10,000 boomers turn 65 each and every day, meaning that they will be eligible for Medicare. Almost all of them will be disappointed, distressed and confused about the program they have paid into throughout their entire working lives.
Making matters worse, despite what many believe to be inadequate benefits and significant costs, the Medicare system itself is going broke more rapidly than expected, according to the recently released Medicare Trustees report.
The current total Medicare tax is 2.9%, .half of which is paid for by employees, and half by employers. Spread over an average working life, this adds up to a considerable sum of money. A Forbes analysis reports that a male earning an average wage over his lifetime will have paid about $61,000 into Medicare.

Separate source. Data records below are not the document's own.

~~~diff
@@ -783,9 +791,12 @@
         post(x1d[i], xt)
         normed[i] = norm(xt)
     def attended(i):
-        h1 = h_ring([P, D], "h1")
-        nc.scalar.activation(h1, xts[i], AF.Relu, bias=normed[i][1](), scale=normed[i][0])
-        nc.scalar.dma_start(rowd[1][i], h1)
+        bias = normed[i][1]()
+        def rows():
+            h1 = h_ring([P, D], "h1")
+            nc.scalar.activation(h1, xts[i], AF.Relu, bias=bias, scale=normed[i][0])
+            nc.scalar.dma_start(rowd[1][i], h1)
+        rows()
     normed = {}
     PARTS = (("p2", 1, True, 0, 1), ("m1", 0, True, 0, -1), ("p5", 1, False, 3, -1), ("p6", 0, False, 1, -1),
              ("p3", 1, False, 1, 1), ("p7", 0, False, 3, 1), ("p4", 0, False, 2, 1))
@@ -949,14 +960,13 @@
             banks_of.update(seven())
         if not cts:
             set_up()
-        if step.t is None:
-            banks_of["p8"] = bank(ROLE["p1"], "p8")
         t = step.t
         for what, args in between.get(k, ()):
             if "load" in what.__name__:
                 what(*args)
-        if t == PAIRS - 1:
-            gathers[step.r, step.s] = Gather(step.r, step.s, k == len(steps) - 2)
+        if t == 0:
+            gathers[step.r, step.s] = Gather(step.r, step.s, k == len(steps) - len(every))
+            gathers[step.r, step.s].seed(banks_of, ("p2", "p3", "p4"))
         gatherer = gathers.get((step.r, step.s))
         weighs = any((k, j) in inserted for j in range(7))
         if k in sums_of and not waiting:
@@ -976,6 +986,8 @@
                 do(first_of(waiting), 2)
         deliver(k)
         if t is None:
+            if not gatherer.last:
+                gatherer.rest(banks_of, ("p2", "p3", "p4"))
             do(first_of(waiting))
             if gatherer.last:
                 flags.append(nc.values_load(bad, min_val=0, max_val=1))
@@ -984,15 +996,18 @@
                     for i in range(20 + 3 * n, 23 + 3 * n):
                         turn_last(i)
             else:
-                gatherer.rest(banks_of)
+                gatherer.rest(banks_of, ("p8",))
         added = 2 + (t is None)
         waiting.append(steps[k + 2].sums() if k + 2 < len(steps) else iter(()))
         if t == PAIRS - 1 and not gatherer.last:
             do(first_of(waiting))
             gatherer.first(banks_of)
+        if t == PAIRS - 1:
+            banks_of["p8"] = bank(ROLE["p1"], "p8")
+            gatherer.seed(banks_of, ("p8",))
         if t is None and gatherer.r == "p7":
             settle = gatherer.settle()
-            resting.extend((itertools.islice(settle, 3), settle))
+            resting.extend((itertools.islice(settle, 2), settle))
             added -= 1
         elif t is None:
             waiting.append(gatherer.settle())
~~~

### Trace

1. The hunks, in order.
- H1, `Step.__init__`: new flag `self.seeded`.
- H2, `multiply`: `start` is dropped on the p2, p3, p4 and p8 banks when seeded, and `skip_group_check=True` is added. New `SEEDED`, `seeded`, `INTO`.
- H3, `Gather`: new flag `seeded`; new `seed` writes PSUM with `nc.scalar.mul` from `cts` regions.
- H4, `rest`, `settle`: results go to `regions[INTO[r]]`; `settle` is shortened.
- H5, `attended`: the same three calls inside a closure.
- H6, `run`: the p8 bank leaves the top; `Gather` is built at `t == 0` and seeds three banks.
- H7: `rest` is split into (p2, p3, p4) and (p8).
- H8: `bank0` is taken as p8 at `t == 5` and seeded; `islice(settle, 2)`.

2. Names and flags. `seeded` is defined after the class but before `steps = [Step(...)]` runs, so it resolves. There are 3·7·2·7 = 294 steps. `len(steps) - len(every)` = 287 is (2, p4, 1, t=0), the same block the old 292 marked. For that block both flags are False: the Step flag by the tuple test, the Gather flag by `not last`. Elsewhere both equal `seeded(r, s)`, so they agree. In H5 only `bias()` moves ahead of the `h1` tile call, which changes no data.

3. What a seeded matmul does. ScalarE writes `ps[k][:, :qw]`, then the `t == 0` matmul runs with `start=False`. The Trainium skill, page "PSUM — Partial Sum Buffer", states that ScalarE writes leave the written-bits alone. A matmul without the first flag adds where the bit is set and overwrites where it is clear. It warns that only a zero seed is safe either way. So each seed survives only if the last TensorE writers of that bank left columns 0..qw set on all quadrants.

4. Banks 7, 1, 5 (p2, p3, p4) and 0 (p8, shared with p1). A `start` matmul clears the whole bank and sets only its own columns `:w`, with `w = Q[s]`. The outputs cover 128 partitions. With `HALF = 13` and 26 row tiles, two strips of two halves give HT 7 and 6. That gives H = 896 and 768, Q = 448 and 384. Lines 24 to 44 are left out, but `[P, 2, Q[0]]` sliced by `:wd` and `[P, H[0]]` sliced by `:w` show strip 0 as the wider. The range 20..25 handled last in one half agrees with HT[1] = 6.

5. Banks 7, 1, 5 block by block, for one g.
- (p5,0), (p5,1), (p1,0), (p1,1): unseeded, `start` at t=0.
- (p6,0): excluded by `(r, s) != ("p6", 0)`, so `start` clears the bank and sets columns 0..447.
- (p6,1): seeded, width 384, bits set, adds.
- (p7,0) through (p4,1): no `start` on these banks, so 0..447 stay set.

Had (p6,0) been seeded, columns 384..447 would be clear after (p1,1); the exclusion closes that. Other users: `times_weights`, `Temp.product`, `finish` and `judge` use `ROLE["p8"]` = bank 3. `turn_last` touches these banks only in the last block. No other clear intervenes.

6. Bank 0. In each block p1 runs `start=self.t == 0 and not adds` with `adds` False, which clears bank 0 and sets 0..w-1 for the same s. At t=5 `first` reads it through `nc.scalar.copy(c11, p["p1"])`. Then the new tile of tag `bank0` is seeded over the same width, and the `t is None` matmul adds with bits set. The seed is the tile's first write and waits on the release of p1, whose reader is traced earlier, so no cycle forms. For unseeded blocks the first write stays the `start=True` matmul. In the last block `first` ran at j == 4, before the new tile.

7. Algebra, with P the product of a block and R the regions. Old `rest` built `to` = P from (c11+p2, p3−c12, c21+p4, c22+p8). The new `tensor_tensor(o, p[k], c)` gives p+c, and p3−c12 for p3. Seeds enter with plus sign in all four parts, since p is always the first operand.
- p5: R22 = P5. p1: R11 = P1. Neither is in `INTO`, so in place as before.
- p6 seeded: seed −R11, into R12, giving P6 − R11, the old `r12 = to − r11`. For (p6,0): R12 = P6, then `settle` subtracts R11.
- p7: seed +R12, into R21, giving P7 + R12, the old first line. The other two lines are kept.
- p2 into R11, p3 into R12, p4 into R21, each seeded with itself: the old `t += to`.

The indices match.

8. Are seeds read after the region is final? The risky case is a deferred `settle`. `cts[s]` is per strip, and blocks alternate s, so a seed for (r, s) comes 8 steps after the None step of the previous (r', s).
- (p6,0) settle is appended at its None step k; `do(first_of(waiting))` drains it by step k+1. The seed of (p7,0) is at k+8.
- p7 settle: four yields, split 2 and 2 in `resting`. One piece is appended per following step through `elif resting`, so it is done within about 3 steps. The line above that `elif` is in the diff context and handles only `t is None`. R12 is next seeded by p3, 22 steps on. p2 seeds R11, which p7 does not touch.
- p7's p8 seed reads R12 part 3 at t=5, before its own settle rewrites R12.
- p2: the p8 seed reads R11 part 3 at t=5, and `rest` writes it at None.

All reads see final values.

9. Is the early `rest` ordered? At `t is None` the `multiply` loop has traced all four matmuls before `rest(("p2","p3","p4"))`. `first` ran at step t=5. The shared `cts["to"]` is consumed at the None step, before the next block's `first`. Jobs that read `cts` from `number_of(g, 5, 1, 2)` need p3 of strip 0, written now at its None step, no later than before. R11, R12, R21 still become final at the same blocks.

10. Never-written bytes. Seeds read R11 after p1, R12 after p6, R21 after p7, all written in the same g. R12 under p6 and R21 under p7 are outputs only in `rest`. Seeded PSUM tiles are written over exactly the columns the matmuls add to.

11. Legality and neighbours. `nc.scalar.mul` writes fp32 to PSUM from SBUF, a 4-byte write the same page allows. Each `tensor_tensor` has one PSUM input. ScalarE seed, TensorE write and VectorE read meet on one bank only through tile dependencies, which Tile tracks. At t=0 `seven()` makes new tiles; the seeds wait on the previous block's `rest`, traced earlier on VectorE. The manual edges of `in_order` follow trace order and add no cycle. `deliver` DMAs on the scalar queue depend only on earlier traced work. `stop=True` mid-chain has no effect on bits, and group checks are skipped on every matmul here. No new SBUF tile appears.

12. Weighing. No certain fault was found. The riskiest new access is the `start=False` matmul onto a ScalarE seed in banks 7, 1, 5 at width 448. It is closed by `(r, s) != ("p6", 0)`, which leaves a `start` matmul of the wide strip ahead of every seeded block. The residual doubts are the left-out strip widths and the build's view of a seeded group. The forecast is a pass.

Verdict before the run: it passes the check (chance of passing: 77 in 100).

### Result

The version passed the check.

It’s not inappropriate, then, that many believe that when (and if) they reach their 65th year, their medical insurance needs will be fully and simply accommodated. Unfortunately, they will face a bitter shock. There’s no free ride after turning 65. Medicare Part B monthly premiums can range from $134 to $428.60, based on income, for coverage that does not even cover many needs. To make up the difference, seniors need to purchase private plans to fill in the gaps to cover to cover what a CNBC study estimates will be the $280,000 the average retired couple will spend on health care for the remainder of their lives.

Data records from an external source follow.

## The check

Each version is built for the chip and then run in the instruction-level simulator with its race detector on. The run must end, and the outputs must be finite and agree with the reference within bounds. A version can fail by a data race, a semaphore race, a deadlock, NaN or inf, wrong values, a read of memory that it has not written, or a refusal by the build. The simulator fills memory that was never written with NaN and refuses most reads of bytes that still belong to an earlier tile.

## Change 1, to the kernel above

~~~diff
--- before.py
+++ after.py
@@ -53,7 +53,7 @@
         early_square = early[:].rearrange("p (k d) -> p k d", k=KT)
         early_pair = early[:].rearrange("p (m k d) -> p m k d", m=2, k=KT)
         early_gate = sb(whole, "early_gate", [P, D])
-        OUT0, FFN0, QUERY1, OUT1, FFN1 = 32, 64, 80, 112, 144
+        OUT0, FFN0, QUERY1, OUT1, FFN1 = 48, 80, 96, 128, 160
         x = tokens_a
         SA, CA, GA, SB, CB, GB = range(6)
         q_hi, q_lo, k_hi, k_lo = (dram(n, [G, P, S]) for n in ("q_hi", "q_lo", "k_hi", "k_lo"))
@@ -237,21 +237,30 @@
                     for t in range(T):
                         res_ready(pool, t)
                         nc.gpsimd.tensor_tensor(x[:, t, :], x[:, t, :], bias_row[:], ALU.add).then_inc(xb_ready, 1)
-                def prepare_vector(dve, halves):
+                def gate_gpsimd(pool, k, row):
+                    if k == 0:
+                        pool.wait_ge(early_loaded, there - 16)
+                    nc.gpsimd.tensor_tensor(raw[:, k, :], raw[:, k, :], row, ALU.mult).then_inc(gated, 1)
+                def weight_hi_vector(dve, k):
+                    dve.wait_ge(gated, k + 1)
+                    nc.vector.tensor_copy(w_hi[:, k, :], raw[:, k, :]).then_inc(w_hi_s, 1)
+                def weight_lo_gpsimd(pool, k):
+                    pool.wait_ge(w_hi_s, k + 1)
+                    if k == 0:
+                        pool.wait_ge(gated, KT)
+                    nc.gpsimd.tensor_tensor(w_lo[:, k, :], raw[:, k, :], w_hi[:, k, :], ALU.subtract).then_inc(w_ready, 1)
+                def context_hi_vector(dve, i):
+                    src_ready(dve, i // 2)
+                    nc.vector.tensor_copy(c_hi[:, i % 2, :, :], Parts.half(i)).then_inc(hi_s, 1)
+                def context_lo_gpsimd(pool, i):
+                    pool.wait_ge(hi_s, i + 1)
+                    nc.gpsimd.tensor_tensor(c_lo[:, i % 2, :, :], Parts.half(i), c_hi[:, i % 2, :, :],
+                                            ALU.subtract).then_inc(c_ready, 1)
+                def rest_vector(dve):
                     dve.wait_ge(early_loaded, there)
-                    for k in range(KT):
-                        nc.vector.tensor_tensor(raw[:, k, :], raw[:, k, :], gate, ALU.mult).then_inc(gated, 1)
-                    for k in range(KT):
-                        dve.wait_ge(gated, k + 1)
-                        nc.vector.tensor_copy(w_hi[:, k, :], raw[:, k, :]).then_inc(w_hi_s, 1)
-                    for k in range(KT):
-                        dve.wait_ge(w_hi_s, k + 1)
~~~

An Urban Institute study found that “The Medicare benefit package is inadequate by the health insurance standards that prevail for the under age 65 population. It lacks coverage for most out-patient prescription drugs and imposes relatively high cost sharing requirements. It has no catastrophic cap on out-of-pocket expenditures and has very limited coverage for long-term care. The gaps in the benefit package have led the vast majority of beneficiaries—some 88 percent—to seek supplemental insurance coverage through individually purchased Medigap policies, employer-sponsored retiree policies, Medicaid, or M+C plans. This practice of dual coverage is complex, confusing, and costly. Furthermore, it is a system that is unraveling. Many employers are scaling back or dropping their retiree coverage, Medigap premiums are rising rapidly, and M+C plans are withdrawing from many markets and reducing their supplemental benefits. Any serious reform must begin by establishing a standard benefit package that the vast majority of beneficiaries consider sufficient without supplementation. Expanding the benefit package to include only prescription drug coverage will reduce, but not solve, this problem.”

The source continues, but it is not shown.